*** Given entries ***

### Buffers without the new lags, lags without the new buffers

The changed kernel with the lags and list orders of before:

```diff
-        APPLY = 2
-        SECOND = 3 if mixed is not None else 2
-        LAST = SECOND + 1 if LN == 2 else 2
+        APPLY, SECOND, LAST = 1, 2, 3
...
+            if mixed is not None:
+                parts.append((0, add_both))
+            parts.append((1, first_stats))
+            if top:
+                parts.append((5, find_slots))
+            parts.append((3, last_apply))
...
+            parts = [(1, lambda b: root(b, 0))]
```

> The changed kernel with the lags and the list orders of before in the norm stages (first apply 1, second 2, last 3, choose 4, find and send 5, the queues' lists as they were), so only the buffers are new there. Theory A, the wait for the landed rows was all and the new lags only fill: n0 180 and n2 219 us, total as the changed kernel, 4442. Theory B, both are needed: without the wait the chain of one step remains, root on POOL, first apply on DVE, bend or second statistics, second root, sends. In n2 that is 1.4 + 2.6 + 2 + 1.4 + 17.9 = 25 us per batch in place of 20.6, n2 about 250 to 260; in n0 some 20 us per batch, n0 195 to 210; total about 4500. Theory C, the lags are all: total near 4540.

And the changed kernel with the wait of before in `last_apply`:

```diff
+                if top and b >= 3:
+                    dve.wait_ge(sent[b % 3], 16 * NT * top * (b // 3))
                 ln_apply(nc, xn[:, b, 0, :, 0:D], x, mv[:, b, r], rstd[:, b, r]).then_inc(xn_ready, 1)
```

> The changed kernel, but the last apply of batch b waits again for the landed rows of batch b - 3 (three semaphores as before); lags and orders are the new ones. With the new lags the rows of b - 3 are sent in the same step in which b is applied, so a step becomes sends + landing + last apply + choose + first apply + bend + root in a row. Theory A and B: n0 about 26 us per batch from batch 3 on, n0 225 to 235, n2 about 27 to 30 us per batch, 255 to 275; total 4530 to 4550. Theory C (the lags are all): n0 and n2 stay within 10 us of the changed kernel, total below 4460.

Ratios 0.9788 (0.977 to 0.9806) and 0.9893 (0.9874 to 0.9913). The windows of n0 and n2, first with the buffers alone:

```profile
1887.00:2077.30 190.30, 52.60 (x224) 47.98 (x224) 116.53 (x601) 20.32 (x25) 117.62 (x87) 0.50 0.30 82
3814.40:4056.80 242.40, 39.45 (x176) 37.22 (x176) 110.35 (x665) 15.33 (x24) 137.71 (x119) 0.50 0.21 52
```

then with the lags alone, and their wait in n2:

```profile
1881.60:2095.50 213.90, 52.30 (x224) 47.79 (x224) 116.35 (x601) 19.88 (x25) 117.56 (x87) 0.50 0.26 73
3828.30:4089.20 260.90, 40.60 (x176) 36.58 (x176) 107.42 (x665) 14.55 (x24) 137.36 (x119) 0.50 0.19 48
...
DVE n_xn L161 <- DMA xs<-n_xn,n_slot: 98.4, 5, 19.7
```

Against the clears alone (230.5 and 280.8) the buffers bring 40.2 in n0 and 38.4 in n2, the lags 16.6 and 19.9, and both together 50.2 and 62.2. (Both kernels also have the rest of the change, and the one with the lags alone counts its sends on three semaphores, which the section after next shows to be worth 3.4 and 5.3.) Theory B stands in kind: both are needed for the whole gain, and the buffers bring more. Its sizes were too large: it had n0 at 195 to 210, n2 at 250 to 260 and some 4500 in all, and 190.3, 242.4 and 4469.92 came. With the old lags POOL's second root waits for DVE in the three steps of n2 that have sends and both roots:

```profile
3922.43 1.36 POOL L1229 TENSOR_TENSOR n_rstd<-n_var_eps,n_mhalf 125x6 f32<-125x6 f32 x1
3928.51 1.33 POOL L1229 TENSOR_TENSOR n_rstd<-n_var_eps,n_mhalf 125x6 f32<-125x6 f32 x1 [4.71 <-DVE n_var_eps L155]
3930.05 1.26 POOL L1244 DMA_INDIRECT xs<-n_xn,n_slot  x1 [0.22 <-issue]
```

*** End of Given entries ***

Your goal: Only the lines containing "mixed" are needed; copy each of them from the data.

Completed exercise:
-        SECOND = 3 if mixed is not None else 2
+            if mixed is not None:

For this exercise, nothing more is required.